Hungry Minds

“Hungry Minds” a piece by Ian Frazier in the May edition The New Yorker was the best example of church history, homeless ministry description, and engaging writing I have ever come across. Ok, well I haven’t come across anything like his piece before, but it’s brilliantly done.
That said, Frazier angered me with the first sentences,
The Church of the Holy Apostles, at the corner of Twenty-eight Street and Ninth Avenue in Manhattan, is a church only two-sevenths of the time. The other five-sevenths–every weekday including holidays, no exception made for weather, fire, or terrorist attack–it is the largest soup kitchen in New York City.

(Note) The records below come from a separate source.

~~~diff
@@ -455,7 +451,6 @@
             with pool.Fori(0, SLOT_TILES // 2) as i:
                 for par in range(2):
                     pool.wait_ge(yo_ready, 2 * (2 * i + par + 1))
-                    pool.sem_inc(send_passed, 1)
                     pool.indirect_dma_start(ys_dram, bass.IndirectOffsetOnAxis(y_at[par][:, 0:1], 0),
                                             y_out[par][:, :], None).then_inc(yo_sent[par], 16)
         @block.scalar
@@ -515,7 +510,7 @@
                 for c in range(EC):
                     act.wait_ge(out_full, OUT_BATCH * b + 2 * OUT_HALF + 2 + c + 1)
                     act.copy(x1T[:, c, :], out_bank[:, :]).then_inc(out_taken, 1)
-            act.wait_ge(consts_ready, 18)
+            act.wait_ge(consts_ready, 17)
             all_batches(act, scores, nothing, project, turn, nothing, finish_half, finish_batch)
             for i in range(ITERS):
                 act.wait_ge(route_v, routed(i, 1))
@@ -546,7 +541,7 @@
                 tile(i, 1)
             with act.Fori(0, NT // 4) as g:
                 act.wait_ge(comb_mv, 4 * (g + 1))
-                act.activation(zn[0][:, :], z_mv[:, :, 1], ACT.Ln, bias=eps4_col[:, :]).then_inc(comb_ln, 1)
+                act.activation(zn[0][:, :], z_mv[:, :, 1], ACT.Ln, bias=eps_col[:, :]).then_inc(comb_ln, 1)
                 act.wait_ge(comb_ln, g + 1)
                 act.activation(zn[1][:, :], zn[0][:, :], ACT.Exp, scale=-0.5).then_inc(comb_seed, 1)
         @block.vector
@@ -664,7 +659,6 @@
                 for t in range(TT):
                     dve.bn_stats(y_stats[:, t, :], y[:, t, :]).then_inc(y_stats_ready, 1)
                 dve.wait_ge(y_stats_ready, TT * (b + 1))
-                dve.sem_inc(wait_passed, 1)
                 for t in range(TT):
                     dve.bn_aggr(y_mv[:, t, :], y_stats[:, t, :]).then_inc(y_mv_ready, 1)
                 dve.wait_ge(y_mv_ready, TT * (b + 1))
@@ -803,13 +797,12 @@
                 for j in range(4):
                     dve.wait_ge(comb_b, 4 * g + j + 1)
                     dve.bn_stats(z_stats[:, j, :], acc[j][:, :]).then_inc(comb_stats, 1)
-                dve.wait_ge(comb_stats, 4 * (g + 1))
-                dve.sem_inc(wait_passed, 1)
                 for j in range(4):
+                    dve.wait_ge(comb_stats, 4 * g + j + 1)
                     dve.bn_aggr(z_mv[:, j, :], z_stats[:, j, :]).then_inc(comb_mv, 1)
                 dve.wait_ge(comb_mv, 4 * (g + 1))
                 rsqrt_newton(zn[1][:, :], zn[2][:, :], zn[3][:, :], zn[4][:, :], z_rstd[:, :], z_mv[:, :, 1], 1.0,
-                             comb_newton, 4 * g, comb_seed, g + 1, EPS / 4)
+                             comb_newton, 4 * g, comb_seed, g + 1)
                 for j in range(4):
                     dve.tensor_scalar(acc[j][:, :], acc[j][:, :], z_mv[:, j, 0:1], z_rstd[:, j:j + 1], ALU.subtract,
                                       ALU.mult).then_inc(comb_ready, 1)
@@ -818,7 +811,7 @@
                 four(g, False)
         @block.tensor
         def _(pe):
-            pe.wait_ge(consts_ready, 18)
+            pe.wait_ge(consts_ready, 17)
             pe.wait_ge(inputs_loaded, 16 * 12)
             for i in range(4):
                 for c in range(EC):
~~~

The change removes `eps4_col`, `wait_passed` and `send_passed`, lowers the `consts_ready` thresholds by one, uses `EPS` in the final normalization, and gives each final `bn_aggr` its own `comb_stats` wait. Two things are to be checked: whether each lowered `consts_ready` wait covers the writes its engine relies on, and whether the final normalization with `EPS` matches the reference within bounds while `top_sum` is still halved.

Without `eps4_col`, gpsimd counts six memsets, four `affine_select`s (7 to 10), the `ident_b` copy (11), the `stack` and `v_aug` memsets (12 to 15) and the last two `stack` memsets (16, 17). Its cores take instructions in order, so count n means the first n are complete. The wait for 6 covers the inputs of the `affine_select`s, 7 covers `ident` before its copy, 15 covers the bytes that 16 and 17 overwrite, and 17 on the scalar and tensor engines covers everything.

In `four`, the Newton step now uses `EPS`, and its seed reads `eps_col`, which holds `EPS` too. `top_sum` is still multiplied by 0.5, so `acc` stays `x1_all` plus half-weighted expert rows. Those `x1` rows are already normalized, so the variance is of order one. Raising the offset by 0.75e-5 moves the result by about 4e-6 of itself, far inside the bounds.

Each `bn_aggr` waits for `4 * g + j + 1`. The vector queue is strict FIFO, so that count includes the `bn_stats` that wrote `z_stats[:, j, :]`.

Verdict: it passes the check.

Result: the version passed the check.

I hope this screams out to others as well. The distinction between “church” and “soup kitchen” may be more of a linguistic trick than theological assertion, but it does sting. Perhaps it stings, though, because that’s a distinction so commonly made in our culture today. “No we’re a church, we don’t serve the homeless. We have programs, and outreach, but no way, we don’t invite the needy into our building, let alone our sanctuary to be fed. Come on, we’re a church after all not a charity.”
The rest of Frazier’s article shows exactly how this first sentence is misleading, so I won’t hark on it because it may have been intended to push buttons just as it did. Anyways, I loved the rest of the story.

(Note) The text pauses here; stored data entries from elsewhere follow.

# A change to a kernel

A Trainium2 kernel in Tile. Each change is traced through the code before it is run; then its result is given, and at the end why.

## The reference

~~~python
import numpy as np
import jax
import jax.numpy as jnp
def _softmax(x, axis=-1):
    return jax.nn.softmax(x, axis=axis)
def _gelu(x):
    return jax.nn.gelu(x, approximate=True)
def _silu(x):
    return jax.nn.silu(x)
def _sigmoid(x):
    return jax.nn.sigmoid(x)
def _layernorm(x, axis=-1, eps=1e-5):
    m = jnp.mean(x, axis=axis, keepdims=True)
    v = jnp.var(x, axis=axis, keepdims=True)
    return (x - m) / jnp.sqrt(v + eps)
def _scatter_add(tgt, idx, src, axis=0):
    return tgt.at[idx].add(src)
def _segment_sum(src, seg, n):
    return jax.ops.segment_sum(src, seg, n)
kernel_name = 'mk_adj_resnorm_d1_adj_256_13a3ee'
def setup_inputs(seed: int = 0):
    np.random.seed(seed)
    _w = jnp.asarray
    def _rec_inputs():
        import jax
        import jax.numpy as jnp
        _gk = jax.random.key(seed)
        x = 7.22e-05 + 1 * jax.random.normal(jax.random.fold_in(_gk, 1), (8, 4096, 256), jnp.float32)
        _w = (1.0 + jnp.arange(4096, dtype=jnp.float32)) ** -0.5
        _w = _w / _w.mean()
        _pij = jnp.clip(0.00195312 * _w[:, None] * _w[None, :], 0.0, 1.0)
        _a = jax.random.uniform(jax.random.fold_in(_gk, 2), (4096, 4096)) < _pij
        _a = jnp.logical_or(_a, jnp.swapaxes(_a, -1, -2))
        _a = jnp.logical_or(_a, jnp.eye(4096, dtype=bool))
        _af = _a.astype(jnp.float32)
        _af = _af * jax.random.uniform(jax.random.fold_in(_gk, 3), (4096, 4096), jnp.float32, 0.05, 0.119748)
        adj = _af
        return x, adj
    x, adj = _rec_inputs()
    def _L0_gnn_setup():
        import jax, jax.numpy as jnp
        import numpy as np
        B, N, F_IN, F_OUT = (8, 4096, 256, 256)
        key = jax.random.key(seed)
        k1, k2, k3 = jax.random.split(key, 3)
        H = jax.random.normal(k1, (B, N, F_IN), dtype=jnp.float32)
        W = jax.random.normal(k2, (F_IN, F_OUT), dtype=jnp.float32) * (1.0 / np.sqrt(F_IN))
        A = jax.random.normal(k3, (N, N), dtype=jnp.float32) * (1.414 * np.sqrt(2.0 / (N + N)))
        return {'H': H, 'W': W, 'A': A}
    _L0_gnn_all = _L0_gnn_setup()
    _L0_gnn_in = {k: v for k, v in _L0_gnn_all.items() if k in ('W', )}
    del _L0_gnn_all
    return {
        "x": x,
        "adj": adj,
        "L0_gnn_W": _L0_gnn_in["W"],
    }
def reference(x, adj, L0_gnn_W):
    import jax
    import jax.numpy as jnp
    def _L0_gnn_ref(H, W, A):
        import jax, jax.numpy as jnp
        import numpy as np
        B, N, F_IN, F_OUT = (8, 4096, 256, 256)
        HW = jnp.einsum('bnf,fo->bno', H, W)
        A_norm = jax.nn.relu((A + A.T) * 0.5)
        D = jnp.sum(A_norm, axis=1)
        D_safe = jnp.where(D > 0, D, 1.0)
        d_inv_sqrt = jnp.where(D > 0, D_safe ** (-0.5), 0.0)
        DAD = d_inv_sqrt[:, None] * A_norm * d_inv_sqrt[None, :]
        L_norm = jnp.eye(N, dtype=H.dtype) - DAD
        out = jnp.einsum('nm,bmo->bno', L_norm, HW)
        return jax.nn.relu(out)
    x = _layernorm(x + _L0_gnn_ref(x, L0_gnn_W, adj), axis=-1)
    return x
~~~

Frazier and friends run a writers workshop once a week after lunch. As happens, the homeless guests bring amazing stories and personal experiences, and the workshop gives an opportunity to get them out. The workshop community Frazier describes is quite striking, and Frazier develops lasting relationships with his students. I love the story he tells of meeting, on the bus, a homeless person who attended the writing workshop. Frazier’s fifth grade daught was with him, and witnessed the homeless guy catching up with her Dad, chatting about writing, publishing, and the like. When they got home, Frazier’s wife asked his daughter how she liked the city, “‘It was pretty good,’ she said. ‘Not much happened today. At the bus station, we ran into a friend of Daddy’s.’”
The piece also follows the history of the church, from its founding in 1836 to its struggle to stay alive in the changing community, its destruction by fire, and its eventual finding itself through the mission of the soup kitchen. No denominational authorities were going to shut down a soup kitchen serving thousands of meals a week, even if the congregation numbers in the low hundreds.

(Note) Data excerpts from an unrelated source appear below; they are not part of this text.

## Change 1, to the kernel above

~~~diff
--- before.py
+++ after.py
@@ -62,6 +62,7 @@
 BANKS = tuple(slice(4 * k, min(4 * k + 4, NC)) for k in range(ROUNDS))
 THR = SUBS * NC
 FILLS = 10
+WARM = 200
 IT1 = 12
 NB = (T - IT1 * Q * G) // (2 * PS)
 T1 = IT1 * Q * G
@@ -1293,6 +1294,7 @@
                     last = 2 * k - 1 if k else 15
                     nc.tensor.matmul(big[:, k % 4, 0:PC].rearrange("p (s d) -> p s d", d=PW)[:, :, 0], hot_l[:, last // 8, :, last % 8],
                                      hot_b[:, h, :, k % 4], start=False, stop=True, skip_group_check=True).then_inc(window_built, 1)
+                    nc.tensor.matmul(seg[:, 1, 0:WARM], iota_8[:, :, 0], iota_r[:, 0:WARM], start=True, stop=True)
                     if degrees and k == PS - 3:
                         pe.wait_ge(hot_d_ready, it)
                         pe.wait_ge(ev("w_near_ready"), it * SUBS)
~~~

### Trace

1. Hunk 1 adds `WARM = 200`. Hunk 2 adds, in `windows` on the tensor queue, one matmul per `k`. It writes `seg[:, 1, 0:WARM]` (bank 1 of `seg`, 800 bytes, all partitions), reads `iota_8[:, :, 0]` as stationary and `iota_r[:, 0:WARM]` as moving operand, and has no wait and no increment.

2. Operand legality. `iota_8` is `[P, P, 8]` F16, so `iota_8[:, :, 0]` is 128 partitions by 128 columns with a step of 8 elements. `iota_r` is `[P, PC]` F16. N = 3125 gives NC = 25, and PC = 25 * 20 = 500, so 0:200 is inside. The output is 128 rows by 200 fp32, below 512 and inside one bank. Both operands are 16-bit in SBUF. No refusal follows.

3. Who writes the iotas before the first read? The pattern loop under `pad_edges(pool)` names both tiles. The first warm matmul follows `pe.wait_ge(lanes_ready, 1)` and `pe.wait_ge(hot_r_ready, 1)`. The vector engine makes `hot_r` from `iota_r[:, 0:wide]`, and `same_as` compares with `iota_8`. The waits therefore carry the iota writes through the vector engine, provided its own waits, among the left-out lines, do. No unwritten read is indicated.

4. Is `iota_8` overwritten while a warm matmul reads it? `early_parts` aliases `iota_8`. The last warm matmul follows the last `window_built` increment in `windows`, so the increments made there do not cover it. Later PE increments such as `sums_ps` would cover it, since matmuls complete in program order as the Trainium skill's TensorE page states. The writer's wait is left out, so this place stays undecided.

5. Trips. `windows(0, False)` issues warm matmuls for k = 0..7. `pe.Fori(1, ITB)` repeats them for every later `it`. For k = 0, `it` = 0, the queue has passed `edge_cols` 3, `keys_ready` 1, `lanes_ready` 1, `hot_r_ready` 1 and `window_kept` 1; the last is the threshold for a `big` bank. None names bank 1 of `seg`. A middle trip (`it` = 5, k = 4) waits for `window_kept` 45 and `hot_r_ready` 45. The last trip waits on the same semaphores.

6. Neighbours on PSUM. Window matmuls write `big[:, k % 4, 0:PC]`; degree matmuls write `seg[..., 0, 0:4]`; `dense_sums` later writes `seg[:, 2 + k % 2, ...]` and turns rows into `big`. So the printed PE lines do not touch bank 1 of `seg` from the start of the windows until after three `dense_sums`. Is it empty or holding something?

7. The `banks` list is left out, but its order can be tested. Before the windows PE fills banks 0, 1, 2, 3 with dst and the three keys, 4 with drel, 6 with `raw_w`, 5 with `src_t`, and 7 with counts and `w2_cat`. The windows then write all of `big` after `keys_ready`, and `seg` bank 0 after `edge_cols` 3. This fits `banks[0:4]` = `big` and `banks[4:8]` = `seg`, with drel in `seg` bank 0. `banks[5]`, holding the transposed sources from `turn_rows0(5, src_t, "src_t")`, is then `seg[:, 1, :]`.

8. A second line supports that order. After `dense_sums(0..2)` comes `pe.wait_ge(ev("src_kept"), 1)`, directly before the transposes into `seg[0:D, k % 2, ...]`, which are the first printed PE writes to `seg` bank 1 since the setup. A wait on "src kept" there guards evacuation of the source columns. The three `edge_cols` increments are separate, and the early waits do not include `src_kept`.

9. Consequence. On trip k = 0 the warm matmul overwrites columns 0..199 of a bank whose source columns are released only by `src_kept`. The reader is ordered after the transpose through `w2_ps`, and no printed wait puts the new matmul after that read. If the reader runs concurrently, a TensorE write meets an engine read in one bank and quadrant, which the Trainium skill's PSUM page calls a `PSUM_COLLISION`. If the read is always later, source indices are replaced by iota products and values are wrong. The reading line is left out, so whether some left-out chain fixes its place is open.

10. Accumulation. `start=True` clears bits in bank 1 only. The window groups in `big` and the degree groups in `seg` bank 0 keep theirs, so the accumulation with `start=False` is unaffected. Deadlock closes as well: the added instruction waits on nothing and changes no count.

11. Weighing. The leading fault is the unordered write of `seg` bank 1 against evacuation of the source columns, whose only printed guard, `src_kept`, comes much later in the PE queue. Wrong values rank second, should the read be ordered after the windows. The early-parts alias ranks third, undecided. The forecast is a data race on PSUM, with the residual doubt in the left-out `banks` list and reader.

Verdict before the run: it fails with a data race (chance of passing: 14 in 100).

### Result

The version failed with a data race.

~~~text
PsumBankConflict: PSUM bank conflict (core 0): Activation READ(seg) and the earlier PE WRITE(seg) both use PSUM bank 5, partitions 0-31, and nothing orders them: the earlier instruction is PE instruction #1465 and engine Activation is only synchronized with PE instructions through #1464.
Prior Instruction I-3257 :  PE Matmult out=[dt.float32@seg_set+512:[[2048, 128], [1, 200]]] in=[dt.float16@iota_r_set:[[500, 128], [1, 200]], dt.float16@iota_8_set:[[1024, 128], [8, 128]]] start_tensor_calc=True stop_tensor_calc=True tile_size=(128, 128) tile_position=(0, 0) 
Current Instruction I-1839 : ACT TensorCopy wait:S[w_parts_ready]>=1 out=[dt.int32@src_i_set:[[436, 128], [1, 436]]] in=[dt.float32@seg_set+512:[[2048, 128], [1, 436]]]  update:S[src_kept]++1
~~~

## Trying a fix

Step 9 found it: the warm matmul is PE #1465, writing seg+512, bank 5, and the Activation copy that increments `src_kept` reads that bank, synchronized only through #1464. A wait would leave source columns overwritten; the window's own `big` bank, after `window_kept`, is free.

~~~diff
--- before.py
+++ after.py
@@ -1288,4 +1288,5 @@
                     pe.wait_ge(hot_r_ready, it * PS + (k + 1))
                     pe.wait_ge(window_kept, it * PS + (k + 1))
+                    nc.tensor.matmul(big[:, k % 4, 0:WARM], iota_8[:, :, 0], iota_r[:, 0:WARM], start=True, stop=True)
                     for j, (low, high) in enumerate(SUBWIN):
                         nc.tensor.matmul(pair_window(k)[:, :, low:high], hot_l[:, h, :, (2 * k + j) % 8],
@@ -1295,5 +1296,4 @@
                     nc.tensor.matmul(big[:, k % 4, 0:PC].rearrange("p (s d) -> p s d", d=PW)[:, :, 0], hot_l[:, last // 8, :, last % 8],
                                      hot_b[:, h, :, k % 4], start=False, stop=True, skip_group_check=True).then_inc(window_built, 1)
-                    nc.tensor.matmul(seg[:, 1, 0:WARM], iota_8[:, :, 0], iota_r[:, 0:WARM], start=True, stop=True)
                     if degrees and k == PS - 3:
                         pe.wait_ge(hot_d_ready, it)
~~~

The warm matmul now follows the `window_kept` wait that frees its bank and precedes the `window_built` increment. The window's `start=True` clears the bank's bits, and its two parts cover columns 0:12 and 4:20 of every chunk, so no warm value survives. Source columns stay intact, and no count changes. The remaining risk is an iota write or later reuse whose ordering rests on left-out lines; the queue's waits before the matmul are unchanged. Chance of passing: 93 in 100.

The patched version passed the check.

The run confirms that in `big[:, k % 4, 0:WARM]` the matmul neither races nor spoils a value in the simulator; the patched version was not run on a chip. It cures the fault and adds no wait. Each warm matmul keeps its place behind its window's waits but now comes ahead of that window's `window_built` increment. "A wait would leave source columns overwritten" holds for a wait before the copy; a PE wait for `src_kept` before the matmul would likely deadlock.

Unfortunately, The New Yorker doesn’t have online archives at the moment, so I can’t link to the full article. If you can find it, though, it’s certainly worth a read.
Frazier ends his piece with a description of the last session of the writers’ workshop, at which there’s a public reading in the church followed by sandwiches and soft drinks. Church members, soup-kitchen donors, editors, arts administrators, clergy, and students attend the reading. Frazier ends:
Usually, the reading is on a Wednesday evening in late May. With luck, the weather is mild, and the church’s front doors are open. People arrive dressed up, and some of the soup-kitchen staff are in white shirts and black bow ties. The ambient New York City air comes in; you can imagine that the floor of the church, the pavement of Ninth Avenue, the asphalt in Chelsea Park, and the shiny surface of the Hudson River a few blocks away are all connected, one continuous terrestrial floor. As the evening advances and the sunset fades, the lights inside the church brighten. It’s a benign time of day to be in a church, or any public space open to the evening. For a moment, the whole city seems to flow in with the air.